EL GENIO Y LA FURIA (II)

Hay una frase de Julio Nudler que, tal vez, sintetice la dimensión de Astor Piazzolla en la historia del tango, al tiempo que describe lo que ha estado ocurriendo después: -Piazzolla no es sólo el músico de tango más célebre del mundo, sino también un compositor cultivado por notables concertistas internacionales, conjuntos de cámara y sinfónicas (…)
By Antonio Pippo

Hay una frase de Julio Nudler que, tal vez, sintetice la dimensión de Astor Piazzolla en la historia del tango, al tiempo que describe lo que ha estado ocurriendo después: -Piazzolla no es sólo el músico de tango más célebre del mundo, sino también un compositor cultivado por notables concertistas internacionales, conjuntos de cámara y sinfónicas (…) Es posible que haya llevado el tango hasta sus límites (…) A quienes lo siguieron y vinieron después, les legó el problema de sustraerse de su influencia y encontrar un nuevo rumbo. Pero hasta ahora es sólo una colección de intentos, algunos importantes aunque insuficientes”.

Si bien quiso mucho a Troilo, sus mayores admiraciones musicales fueron destinadas a Alfredo Gobbi (hijo), “el violín romántico del tango”, que lo influyó particularmente en la concepción moderna de las melodías, con la incorporación de matices del clasicismo romántico, y –en especial- el renovador Pugliese, del que Raúl Garello ha afirmado que prefiguró al Piazzolla más moderno pero tanguero al fin a través de una trilogía de la década de 1940: “Negracha”, Malandraca” y “La yumba”; el propio Astor admitió que su peculiar marcación rítmica para la orquestación, así como sus transformaciones contrapuntísticas, se inspiraron en el primero de esos tangos de don Osvaldo.
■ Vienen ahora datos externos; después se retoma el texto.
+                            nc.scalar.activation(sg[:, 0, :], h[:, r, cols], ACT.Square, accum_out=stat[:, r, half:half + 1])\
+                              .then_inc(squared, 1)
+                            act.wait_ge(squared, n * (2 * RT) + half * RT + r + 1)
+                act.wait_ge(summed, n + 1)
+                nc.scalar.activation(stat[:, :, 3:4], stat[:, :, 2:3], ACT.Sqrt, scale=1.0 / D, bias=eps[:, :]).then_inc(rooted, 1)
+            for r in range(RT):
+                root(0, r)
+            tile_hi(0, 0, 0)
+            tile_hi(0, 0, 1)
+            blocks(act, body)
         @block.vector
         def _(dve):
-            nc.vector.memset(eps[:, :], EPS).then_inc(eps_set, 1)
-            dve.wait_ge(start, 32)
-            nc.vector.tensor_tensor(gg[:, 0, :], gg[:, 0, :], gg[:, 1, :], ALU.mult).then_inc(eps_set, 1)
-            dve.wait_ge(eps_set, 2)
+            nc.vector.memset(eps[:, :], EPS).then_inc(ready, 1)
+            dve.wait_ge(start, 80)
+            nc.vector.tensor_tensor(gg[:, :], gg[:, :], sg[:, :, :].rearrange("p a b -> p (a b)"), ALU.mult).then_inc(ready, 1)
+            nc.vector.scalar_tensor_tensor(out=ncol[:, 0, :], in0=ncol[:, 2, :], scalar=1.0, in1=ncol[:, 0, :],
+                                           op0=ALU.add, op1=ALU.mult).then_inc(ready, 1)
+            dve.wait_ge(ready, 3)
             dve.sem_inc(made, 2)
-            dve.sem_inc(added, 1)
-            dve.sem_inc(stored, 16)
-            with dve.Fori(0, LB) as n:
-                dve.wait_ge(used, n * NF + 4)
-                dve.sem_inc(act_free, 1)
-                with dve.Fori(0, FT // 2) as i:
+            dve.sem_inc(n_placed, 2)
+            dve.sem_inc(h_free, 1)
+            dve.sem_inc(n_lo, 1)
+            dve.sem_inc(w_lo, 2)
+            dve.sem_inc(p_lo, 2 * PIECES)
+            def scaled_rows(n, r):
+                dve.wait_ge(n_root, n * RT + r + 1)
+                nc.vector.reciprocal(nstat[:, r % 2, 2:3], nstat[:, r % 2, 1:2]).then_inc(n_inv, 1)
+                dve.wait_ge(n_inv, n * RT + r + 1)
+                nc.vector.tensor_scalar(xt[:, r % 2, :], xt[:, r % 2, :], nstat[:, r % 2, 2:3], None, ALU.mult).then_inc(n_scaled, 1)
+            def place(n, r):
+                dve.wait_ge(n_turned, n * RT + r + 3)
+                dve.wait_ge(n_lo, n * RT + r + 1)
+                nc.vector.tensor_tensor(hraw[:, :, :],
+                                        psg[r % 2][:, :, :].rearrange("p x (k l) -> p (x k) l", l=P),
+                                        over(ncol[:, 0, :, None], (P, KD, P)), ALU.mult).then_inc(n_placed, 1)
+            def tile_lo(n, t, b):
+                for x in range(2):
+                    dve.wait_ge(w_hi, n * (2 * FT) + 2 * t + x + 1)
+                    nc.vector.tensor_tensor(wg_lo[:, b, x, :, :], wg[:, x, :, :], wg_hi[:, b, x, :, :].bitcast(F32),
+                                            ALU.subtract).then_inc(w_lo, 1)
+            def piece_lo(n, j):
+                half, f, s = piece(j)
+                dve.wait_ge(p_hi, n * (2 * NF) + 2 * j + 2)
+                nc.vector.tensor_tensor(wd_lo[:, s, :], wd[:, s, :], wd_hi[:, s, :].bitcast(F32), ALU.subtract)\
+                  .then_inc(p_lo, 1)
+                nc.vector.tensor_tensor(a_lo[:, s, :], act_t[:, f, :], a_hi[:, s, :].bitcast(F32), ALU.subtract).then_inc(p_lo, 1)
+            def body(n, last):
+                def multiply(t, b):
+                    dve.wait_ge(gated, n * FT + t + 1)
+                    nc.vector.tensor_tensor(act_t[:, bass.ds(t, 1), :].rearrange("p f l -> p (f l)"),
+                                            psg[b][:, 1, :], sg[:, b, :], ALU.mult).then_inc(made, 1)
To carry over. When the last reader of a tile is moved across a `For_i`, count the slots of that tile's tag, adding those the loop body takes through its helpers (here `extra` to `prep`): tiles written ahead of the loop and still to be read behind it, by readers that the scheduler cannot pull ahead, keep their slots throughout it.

Es más: hubo entre ellos un respeto inalterable, sostenido a través del tiempo; Pugliese hizo espléndidas grabaciones de varias obras de Piazzolla –“El cielo en las manos”, “Marrón y azul”, “Zum”, “Verano porteño”, “Balada para un loco” y “Adiós Nonino” (de 1959, réquiem por la muerte del padre) mientras Astor llevó al disco el iniciático “Negracha” y el ilustre “Recuerdo”. Además, tocaron la misma noche en un teatro de Holanda, cerrando la presentación juntos con “Adiós Nonino” y “La yumba”.

Ahora bien: la renovación piazzolleana del tango, que incluyó aportes de la música clásica e incluso del jazz tradicional, es la obra de un genio pero también en ella hay furia. ¿De dónde viene esa tensión, esa ansiedad, hasta esa agresividad expresada instrumentalmente y en las actitudes? ¿Sólo de la incomodidad por las críticas de los tradicionalistas? No, no. Tal vez la respuesta esté en otra parte. Ya maduro, Astor confesó: -Mi infancia la viví en un  barrio violento, porque existía hambre y bronca. Crecí viendo todo eso. De todas maneras, Nueva York, la calle Ocho, Al Jolson, Gershwin, Sophie Tucker cantando en el “Orpheum”, un bar en la esquina de nuestra casa… Todo eso, más la violencia, está en mi música, en mi vida, en mis relaciones, en mi conducta.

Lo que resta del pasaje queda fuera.